Records excerpted from a collection:
+++++

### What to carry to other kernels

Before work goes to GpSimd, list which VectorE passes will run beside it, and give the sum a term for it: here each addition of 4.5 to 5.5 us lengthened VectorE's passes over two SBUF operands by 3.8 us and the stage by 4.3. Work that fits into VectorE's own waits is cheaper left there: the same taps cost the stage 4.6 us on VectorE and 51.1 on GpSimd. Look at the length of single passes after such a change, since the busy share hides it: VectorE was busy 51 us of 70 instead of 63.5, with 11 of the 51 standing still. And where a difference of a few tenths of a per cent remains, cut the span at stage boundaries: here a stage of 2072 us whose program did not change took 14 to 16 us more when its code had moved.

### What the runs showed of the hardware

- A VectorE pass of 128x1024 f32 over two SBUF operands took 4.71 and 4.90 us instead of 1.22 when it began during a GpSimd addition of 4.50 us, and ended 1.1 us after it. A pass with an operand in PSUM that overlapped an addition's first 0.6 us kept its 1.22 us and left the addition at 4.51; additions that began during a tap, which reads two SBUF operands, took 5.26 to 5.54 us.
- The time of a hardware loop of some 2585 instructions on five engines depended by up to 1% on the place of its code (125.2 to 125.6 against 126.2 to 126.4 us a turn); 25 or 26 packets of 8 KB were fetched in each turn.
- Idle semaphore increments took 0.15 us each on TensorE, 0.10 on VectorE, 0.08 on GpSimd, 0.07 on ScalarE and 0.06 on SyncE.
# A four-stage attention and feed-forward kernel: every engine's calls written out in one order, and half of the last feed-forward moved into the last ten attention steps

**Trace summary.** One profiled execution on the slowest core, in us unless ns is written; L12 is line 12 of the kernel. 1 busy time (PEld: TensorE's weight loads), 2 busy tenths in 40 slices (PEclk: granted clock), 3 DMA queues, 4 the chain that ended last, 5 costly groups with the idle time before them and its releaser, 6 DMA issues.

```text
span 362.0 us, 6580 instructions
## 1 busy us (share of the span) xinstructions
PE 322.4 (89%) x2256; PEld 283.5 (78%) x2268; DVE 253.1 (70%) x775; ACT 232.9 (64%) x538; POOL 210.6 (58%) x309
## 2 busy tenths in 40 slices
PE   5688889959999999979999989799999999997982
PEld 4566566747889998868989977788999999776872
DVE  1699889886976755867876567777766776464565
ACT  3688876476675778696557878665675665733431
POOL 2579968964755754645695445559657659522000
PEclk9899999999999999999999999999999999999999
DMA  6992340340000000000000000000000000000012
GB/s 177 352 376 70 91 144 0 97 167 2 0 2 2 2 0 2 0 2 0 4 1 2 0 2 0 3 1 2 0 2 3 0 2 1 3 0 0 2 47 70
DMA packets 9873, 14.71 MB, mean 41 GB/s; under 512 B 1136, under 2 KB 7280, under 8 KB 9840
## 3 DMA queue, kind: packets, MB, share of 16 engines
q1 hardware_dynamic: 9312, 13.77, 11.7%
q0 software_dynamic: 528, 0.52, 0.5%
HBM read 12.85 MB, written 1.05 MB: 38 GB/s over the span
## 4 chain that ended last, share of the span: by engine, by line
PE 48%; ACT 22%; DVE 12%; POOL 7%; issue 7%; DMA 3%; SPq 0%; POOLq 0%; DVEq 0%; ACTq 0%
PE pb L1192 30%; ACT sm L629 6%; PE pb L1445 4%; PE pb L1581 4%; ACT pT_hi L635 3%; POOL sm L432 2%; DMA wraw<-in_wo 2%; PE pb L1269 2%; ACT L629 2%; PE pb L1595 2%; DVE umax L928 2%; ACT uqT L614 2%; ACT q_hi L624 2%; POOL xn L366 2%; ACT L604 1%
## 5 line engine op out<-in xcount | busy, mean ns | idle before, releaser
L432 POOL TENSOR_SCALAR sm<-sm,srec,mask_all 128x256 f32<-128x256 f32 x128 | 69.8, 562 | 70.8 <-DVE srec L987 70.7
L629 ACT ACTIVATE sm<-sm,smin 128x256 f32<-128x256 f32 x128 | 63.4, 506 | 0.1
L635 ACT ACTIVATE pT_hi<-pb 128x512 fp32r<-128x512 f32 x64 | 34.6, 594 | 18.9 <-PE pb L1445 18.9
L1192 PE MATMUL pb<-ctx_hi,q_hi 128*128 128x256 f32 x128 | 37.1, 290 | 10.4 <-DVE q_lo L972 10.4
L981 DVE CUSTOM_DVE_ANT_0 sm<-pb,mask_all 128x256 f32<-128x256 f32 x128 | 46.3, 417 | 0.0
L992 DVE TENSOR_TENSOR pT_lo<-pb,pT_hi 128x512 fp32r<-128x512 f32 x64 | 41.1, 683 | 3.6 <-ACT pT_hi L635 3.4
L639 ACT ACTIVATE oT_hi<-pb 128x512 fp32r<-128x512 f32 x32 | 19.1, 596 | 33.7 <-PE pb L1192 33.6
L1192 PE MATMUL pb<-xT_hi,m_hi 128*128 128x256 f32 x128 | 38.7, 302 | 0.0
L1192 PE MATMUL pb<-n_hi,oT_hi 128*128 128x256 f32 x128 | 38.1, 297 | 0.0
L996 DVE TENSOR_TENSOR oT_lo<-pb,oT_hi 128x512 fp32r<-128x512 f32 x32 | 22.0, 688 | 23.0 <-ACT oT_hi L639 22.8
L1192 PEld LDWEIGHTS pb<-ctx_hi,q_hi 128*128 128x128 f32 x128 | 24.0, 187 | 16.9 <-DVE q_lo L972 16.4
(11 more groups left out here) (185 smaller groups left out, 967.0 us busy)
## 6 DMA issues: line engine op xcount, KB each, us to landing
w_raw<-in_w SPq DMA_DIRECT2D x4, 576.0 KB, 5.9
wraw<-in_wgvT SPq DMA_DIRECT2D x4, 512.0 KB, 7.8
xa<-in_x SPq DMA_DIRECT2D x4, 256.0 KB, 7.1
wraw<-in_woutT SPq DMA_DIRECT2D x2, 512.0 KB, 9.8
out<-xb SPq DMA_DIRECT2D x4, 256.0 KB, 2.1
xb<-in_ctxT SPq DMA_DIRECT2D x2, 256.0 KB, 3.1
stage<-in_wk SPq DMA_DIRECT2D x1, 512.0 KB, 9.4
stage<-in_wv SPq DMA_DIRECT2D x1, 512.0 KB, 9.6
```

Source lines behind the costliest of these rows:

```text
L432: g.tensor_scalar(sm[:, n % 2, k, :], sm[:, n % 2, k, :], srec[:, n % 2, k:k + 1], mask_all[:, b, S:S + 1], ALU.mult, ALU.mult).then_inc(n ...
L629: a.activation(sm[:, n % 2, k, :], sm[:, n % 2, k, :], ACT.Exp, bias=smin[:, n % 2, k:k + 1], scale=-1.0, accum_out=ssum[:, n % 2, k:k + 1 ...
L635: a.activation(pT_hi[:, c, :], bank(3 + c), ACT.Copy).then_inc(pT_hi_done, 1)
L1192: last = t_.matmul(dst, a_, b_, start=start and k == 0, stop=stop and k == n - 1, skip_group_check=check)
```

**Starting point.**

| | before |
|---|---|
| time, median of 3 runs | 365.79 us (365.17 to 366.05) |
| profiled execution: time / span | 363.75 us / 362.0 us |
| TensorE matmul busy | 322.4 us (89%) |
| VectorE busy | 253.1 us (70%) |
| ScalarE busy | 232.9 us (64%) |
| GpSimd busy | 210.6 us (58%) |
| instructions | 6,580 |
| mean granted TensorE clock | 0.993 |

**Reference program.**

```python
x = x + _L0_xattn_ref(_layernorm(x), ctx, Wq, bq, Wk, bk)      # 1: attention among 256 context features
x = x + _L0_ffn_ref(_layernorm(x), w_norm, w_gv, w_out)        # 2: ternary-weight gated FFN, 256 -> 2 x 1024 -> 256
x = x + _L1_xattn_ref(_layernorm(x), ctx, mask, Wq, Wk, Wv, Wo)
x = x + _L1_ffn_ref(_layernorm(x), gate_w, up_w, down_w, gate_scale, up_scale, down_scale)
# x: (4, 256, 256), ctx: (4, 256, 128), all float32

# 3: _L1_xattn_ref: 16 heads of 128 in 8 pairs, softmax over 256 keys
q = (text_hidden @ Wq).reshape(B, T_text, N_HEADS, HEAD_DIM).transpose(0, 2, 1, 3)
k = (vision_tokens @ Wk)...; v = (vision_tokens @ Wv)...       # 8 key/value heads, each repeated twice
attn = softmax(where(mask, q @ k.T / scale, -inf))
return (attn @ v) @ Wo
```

+++++

Try it: Where a line of the records includes "clock", copy it.

Task response:
**Trace summary.** One profiled execution on the slowest core, in us unless ns is written; L12 is line 12 of the kernel. 1 busy time (PEld: TensorE's weight loads), 2 busy tenths in 40 slices (PEclk: granted clock), 3 DMA queues, 4 the chain that ended last, 5 costly groups with the idle time before them and its releaser, 6 DMA issues.
| mean granted TensorE clock | 0.993 |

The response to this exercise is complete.